Workman History

Our History

Peter Workman: Tilting at Windmills


“Poker, literature, travel, sportsmanship, a keen interest in everything and a specialty in nothing—without my knowing it, life was preparing me for the book business.” 

After graduating from Yale University, Peter began his career in books working in a bookstore, as a sales rep for a small trade magazine publisher, and then for Dell Publishing. Following these stints, Peter and a partner cofounded Parallax Publishing, a book packaging company. Soon, Peter went off on his own, launching Workman Publishing in 1968 with the first book under the Workman name, The Yoga 28-Day Exercise Program (which is, remarkablystill in print). This little company grew and grew and is today the largest independently owned trade book publisher in the United States. Peter Workman died in 2013; his wife and long-term partner in the business, Carolan Workman, now heads the company.

Peter Workman, founder of Workman Publishing
Peter Workman, founder of Workman Publishing

In 2010, Peter was honored at a Yale publishing event and spoke of what he had learned over a lifetime of making books. Here is a transcript of what he said:

“Publishing books (as an independent) is like tilting at windmills. You do it for the joy of it. You do it out of passion. You do it because it’s the only thing you want to do, perhaps the only thing you truly know how to do.

And you do it for the challenge. It’s difficult, it’s demanding, and it requires a kind of mad faith that you will succeed. Like a baseball player, great success for a publisher is getting it right three out of ten times. Four out of ten, and you’re in the realm of legends.

How do you measure success? There are numbers of copies sold and weeks on the bestseller list. But perhaps better, though less quantifiable, ways are these: Is the book the best it can be? Does the book express the author’s vision? Are you proud of the book—when the first copy comes in from the printer, do you feel like you can’t wait to send it to friends, family, buyers, reviewers? Does the book offer good value? Does it have a legitimate reason to exist? Does it give you pleasure?

And does it push the idea of what a book can be? There is so much speculation about the “future of the book,” as if a book were to writing what a CD or, earlier, LP, is to music. I would argue that a book is more than a conveyance of words and ideas. A book is a work in itself: its size, its shape, its title, its design, its color, the feeling of its paper, the promise it has when you crack it open—all of these things make a book more than the sum of its parts and contribute to the pleasure that a book brings to its owner.

That’s the job of the publisher. It’s a quixotic endeavor, because there’s no telling where it leads.

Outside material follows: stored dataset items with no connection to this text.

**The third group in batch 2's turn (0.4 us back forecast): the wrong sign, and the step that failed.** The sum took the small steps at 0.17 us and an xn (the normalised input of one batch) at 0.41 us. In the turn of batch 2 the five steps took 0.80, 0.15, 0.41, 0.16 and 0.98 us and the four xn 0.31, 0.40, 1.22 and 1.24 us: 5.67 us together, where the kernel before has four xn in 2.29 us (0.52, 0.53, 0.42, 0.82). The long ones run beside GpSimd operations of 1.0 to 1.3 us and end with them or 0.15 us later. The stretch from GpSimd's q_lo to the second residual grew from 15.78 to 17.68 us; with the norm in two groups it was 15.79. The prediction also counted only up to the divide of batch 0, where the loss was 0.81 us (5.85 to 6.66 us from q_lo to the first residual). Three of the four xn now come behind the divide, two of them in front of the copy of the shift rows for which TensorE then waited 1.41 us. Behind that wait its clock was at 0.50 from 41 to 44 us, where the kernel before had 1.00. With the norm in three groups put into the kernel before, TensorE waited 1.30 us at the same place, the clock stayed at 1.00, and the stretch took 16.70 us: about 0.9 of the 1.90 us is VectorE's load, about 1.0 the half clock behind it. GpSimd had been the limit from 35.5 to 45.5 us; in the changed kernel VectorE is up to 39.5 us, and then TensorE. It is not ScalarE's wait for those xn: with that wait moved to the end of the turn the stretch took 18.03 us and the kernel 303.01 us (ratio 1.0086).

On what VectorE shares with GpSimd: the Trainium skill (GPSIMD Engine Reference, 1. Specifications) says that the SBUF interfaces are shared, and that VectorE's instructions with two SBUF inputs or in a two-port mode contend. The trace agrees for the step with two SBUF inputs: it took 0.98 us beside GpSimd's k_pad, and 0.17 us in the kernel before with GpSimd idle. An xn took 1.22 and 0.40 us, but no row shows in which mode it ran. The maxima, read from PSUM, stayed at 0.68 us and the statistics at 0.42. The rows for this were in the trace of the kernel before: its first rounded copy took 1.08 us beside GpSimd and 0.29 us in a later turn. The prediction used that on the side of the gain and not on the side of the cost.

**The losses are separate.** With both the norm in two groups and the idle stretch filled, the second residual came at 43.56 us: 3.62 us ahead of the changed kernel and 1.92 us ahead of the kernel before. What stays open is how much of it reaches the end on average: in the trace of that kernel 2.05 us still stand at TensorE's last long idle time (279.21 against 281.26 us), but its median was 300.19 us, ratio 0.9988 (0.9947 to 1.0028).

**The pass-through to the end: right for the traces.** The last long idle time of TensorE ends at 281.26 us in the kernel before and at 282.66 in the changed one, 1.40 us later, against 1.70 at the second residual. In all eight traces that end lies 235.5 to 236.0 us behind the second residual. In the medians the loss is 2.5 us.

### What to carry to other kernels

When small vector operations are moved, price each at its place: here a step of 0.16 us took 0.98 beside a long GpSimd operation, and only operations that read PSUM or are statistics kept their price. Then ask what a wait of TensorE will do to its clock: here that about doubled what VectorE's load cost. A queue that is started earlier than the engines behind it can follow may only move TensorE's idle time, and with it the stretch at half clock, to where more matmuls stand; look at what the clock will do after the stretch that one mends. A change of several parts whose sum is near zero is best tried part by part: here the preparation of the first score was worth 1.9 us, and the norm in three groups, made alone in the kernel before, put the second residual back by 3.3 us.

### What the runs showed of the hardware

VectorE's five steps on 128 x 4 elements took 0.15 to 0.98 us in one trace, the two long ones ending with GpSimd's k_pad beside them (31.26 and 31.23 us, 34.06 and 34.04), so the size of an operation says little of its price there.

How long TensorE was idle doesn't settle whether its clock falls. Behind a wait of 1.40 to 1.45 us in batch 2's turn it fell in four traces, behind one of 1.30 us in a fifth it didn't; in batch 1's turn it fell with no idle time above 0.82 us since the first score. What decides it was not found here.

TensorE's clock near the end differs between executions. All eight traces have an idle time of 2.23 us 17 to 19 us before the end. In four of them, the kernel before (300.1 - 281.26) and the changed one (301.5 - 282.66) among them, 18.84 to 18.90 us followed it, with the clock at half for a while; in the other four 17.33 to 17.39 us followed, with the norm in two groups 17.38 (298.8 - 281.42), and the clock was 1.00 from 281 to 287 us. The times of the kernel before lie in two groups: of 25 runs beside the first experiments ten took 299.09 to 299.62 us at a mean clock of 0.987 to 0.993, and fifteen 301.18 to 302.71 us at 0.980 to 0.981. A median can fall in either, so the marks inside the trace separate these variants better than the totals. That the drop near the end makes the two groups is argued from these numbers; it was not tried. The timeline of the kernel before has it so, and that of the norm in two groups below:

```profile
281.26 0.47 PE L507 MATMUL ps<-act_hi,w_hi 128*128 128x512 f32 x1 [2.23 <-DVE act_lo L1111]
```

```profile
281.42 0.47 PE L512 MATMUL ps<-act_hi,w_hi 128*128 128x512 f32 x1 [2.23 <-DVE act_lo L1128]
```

But for an independent publisher, that’s part of the joy.

It’s also why the first principle of being an independent publisher is Follow Your Gut.

What other principles apply? Joyousness. I’ve already used the word joy several times. It is the joy of the work —and working like a dog. But there is the joyousness in the books themselves. We want our books to make readers happy, to convey pleasure. We fall in love with our books, and we want readers to do so also. Joyousness means sharing and celebrating the writer’s and reader’s passion.

Another principle: Excellence and smartness of information. Information, particularly today, is everywhere, largely free and at any computer user’s fingertips. But writers are still authorities and editors still the best gatekeeper and shapers of information, and the book still the best way to deliver consistently excellent, structured, useful information—information that guides rather than confuses the reader, information that’s trustworthy, authoritative, accessible.

Another principle: Honoring the book. For us, this means working all out for the book and the author, from the moment of the first designs and titles to years after the book’s publication when we’re still going after publicity and going back to the buyers with new reasons to stock and sell it. By its definition a book is something more permanent, and it’s important to honor that.

Another principle: Keep the list small so that attention can be big. Never publish more titles than you can tend to.

Another principle: Differentiate yourself. Know what you do as a publisher that no other publisher does, and do it better than anyone could. Try to publish books that are singular. Find the unique way to cover a subject. Give the book the format it needs, even if it’s never been done before. Be open to new ideas, and follow them wherever they lead.

And finally, be accessible, not elitist; open, not snobbish. Publish books that are useful, practical, give good value, and respect the reader’s intelligence—and wallet.”